Q&A Session at the First Quarter Financial Results Briefing for the Fiscal Year Ending February 28, 2025

July 12, 2024

Shikata: Executive Officer, Strategy

Egawa: Executive Officer, Finance and Business Management

Q1 Could you provide details on the shortfall in operating profit? Specifically, we would like to understand the extent of the shortfall: was the profit reduced from a forecasted increase, or was the original forecast not very strong, resulting in a minor shortfall?

A1 Egawa: Operating profit decreased by 3.6 billion yen compared to last year. Additionally, since the annual budget was set at a higher level, the downward from the forecast amounts to 3.6 billion yen plus α.

Q2 What business segments fell short of projections, and which performed well?

A2 Egawa: The segments that saw an upswing were the Financial Services and Shopping Center Development Business. The Financial Services Business performed well due to an increase in the balance of domestic receivables. The Shopping Center Development Business was up due to AEON Mall's record-high operating profit. On the downside, the GMS, Supermarket, and Health and Wellness Business did not achieve the expected operating profit and performance.

Q3 What changes do you see in how GMS and SM are catching up with consumer spending and its continuity?
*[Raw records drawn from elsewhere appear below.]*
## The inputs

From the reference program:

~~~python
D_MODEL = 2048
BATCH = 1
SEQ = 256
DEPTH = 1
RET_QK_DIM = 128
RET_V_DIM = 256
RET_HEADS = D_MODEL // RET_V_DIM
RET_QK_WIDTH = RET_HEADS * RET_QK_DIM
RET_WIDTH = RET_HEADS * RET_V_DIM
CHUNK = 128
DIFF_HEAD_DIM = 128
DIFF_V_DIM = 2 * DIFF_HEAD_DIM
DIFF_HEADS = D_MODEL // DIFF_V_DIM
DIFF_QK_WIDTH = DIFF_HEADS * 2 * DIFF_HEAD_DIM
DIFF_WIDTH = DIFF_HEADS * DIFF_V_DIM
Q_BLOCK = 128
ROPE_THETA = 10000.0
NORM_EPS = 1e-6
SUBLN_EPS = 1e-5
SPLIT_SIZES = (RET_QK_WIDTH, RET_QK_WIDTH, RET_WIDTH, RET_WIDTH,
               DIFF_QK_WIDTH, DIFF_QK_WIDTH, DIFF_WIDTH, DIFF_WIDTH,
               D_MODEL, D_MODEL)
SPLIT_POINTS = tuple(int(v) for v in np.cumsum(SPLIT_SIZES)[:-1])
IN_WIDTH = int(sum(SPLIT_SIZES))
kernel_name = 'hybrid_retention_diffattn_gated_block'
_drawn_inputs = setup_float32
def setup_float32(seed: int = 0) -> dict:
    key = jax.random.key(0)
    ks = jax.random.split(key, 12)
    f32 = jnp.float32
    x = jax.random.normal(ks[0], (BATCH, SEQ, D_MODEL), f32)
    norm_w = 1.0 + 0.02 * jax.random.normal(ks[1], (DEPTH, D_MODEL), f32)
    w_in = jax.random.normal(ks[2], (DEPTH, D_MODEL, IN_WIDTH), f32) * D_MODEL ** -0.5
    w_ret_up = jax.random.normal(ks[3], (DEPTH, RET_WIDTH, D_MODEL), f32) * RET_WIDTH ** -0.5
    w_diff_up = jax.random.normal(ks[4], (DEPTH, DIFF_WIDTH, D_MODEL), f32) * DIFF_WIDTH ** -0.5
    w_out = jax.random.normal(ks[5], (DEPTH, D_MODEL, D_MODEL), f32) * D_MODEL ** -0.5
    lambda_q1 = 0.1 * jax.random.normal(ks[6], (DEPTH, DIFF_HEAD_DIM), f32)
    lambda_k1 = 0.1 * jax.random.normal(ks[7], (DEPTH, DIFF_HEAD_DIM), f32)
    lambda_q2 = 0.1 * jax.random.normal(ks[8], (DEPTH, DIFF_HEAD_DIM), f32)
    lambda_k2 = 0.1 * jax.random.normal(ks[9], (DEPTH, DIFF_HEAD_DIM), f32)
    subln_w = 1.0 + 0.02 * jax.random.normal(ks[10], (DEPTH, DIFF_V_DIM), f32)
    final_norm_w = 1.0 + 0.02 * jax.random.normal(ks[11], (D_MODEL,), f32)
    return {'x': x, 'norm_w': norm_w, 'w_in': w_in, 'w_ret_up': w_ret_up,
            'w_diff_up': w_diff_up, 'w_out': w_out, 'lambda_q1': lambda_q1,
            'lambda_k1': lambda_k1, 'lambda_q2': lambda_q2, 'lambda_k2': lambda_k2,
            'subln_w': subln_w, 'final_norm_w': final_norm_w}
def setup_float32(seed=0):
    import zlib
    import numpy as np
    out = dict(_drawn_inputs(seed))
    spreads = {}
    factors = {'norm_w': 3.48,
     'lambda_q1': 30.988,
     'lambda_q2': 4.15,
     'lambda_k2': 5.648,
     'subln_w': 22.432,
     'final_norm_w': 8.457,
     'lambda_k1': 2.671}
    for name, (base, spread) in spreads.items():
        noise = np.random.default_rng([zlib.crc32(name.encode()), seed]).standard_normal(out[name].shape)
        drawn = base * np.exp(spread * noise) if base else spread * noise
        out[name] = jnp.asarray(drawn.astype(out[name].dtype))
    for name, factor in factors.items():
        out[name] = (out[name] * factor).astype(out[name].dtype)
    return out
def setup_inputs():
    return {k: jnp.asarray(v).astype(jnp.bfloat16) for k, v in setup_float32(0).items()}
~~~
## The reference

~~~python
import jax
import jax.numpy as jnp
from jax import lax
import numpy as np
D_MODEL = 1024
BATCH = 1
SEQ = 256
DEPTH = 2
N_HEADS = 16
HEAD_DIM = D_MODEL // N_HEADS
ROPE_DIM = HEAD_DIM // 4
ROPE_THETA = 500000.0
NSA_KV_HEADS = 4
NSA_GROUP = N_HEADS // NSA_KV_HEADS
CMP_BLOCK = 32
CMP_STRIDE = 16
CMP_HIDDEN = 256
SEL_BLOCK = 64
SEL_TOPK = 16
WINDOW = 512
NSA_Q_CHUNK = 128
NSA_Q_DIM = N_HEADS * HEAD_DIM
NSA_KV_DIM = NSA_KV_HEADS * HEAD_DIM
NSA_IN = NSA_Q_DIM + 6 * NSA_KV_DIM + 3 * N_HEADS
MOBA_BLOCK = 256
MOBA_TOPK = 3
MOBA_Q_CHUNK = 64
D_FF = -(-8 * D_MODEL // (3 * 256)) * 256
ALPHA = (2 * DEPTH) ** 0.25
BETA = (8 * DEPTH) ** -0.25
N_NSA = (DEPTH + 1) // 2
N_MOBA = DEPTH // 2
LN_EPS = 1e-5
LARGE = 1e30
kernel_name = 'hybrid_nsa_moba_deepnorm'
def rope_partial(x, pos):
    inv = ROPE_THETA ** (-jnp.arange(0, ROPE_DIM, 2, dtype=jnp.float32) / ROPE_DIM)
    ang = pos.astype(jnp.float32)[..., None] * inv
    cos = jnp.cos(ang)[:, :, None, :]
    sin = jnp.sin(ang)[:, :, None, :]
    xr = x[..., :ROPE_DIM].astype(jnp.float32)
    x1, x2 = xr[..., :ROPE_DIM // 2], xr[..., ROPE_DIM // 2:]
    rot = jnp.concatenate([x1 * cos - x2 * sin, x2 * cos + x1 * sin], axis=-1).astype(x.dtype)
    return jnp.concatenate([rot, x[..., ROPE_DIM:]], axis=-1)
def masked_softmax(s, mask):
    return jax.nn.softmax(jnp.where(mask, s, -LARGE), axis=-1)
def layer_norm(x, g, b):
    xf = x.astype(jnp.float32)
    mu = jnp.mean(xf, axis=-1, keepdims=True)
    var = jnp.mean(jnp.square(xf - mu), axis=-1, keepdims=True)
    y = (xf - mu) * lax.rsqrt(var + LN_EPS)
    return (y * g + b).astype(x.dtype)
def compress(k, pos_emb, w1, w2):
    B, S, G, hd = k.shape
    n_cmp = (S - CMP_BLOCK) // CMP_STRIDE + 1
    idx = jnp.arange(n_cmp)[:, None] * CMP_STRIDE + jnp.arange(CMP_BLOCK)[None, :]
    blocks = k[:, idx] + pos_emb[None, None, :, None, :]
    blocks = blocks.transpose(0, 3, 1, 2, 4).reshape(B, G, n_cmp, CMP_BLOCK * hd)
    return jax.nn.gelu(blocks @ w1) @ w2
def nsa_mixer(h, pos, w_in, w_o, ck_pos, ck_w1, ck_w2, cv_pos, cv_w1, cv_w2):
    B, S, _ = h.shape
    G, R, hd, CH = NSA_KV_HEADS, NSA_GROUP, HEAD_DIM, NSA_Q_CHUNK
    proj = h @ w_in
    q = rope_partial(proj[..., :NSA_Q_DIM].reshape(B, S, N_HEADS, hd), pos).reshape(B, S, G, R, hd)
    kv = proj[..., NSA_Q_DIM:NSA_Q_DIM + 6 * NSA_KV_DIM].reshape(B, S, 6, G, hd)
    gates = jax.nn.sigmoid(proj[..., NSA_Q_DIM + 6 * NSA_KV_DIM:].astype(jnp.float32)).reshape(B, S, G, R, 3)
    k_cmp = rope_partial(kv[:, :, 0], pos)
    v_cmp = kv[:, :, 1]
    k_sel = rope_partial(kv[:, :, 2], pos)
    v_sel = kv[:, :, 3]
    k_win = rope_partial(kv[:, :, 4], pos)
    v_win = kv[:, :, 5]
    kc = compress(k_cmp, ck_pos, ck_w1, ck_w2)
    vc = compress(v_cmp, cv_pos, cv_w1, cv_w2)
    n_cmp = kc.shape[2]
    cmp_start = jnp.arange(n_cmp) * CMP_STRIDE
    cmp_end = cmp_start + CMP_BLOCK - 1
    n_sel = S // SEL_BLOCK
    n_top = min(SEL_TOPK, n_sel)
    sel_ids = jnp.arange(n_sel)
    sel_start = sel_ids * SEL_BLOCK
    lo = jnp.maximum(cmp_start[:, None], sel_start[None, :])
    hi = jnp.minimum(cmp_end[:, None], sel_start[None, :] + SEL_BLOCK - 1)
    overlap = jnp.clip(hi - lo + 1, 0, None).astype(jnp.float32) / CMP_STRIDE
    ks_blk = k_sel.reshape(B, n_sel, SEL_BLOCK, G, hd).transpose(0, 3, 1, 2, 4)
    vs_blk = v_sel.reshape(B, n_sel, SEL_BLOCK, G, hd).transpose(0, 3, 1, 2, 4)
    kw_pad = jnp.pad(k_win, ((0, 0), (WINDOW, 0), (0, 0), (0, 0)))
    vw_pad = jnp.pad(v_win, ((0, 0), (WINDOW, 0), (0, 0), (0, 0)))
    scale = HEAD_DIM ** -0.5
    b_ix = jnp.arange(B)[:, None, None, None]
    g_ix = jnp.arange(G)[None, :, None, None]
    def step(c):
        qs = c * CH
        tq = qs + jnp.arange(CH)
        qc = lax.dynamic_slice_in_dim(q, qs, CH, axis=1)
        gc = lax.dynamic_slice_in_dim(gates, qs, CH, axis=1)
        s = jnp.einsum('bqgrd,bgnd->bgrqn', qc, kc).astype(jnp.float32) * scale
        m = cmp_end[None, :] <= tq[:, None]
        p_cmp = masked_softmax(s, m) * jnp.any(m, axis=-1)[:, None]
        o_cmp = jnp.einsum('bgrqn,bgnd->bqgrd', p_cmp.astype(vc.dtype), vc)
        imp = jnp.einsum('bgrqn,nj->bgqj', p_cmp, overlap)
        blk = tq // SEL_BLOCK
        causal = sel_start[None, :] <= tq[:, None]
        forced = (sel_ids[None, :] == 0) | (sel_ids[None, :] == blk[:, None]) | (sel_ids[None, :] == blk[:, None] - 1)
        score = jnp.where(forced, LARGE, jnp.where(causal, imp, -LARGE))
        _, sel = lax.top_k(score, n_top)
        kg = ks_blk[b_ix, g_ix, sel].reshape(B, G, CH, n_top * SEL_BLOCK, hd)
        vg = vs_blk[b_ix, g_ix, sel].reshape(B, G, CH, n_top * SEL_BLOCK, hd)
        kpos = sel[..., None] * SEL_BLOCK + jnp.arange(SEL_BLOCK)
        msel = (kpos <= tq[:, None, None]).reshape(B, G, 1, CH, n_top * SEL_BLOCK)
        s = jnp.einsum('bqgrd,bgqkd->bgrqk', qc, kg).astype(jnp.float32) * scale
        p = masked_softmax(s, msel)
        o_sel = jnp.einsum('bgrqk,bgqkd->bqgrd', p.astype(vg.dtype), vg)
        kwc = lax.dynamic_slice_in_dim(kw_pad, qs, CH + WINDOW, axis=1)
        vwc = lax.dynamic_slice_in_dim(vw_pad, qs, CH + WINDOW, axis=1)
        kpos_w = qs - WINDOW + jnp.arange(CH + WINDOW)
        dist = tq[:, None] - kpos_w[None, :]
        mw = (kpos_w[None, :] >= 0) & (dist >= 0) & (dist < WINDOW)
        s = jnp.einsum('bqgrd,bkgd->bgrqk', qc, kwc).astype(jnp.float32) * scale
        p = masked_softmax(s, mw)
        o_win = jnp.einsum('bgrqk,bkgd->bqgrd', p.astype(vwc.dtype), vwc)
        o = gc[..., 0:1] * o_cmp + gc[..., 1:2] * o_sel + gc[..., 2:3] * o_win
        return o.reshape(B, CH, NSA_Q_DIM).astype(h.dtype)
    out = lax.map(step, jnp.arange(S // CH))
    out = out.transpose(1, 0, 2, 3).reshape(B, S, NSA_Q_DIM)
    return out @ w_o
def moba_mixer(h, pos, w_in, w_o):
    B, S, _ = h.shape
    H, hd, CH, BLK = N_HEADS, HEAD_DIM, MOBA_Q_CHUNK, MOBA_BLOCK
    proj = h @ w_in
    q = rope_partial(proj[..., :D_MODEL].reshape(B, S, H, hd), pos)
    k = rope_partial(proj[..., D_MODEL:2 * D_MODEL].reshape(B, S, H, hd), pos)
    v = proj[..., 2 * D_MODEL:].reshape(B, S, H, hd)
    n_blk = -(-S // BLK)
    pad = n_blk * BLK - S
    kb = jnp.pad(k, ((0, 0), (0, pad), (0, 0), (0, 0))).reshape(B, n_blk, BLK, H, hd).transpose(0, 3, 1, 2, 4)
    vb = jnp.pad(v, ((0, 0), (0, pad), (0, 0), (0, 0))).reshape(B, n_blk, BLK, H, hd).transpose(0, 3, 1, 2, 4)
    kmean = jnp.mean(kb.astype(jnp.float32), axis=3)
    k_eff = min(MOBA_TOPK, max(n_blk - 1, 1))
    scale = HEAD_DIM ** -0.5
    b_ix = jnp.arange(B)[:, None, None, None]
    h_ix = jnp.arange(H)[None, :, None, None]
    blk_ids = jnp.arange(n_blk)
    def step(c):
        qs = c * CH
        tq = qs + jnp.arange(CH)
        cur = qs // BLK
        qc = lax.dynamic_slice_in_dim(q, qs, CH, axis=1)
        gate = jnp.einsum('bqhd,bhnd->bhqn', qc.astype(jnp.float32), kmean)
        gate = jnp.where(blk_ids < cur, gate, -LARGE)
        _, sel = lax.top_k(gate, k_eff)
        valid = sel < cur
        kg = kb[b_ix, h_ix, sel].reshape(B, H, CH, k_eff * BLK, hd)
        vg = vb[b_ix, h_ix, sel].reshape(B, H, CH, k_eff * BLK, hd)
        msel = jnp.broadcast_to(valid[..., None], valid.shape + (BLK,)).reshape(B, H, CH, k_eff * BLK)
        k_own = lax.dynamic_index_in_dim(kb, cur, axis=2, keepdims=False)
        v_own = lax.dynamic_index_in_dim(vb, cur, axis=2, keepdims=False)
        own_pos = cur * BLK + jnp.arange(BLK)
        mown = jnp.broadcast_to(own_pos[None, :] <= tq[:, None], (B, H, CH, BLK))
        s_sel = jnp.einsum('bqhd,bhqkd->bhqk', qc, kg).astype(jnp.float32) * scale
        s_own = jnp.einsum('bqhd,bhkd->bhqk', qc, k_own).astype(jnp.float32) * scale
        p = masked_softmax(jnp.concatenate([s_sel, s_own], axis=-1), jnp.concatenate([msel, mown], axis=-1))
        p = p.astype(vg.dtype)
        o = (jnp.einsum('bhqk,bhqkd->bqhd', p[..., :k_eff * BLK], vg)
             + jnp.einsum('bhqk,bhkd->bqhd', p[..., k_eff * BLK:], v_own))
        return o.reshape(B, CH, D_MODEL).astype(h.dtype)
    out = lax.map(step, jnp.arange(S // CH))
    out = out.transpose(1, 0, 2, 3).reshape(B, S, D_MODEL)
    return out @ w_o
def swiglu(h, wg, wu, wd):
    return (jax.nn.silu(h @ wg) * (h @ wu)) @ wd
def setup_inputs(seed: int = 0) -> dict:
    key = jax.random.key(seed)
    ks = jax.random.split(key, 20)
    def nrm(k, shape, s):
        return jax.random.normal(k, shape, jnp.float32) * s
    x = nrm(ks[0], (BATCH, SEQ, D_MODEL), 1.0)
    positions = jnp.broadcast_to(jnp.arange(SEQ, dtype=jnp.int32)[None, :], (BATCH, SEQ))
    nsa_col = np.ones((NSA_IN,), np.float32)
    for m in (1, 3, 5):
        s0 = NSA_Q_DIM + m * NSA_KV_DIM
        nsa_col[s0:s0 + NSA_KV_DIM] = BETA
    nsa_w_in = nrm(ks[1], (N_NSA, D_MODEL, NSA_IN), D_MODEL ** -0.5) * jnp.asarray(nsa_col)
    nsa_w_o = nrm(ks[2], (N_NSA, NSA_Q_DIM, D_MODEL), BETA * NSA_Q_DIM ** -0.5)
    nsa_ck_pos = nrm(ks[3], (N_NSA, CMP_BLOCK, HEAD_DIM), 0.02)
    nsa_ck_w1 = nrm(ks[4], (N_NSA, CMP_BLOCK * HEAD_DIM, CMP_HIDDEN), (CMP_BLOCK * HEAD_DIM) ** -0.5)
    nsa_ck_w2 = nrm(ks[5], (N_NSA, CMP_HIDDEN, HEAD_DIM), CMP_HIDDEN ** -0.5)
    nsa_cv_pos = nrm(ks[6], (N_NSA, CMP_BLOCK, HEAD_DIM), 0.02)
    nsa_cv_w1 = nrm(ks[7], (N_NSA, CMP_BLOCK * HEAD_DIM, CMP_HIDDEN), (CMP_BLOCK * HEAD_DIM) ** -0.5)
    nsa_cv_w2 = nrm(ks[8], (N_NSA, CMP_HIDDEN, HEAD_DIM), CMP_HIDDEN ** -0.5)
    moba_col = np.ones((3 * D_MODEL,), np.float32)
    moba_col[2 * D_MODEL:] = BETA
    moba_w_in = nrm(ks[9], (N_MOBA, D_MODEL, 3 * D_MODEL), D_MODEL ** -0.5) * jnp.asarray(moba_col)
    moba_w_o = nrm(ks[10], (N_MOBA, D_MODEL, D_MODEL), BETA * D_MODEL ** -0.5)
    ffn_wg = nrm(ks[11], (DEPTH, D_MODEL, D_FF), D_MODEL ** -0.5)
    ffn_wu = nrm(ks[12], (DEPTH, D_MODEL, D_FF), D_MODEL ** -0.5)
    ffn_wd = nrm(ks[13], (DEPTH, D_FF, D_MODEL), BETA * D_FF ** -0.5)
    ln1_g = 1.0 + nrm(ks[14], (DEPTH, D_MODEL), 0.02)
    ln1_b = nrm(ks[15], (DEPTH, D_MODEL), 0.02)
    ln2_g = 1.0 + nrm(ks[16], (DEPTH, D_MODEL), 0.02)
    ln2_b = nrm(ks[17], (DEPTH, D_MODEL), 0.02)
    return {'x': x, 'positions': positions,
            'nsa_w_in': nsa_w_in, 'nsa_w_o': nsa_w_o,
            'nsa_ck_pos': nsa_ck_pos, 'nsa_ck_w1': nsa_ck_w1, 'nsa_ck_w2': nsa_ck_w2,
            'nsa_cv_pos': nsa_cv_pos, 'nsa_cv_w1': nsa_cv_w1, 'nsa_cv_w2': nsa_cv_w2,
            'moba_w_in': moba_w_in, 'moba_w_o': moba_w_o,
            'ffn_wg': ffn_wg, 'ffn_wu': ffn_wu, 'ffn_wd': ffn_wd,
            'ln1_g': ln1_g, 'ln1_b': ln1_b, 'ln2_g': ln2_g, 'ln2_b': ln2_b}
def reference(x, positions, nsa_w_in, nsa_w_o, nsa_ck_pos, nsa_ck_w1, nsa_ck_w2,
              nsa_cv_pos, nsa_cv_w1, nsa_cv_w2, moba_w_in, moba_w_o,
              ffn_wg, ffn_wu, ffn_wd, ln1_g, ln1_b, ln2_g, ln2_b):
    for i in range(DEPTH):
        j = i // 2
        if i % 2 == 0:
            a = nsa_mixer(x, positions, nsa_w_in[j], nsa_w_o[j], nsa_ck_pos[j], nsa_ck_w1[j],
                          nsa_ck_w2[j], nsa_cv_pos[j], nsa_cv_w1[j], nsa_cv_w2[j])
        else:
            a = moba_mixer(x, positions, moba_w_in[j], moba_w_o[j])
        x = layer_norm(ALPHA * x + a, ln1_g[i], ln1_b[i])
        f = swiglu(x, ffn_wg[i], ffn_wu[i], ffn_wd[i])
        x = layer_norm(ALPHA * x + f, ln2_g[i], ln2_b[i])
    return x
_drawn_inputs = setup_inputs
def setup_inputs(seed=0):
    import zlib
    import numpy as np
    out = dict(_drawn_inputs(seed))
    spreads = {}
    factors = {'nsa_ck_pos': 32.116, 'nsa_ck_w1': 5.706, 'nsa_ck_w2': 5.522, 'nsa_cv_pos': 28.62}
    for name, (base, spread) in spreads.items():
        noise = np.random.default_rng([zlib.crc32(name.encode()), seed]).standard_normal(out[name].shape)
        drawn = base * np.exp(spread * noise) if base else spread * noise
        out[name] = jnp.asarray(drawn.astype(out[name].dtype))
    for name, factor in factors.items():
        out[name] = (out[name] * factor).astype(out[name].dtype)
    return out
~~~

Additionally, could you elaborate on the differences in each category regarding low prices and value-added services?

A3 Egawa: In March, the numbers were favorable due to the trend from the same period last year, but the numbers declined continuously in April and May. Despite our efforts to expand market share through pricing strategies and strengthen sales promotions using loyalty points, we believe that consumers' frugal mindset has impacted sales and gross profit margins. From July onward, we are promoting various events and expanding sales of TOPVALU products, which have high gross profit margins. Internally, we are also discussing ways to produce lower-cost products, reduce procurement costs, and minimize expenses. The focus is on leveraging our scale, especially in the expanding lower tier, while addressing both upper and lower tiers of consumption. For cost reduction, it is important to utilize functional companies, and we aim to compensate for the first quarter's delay by focusing on this area in the second quarter.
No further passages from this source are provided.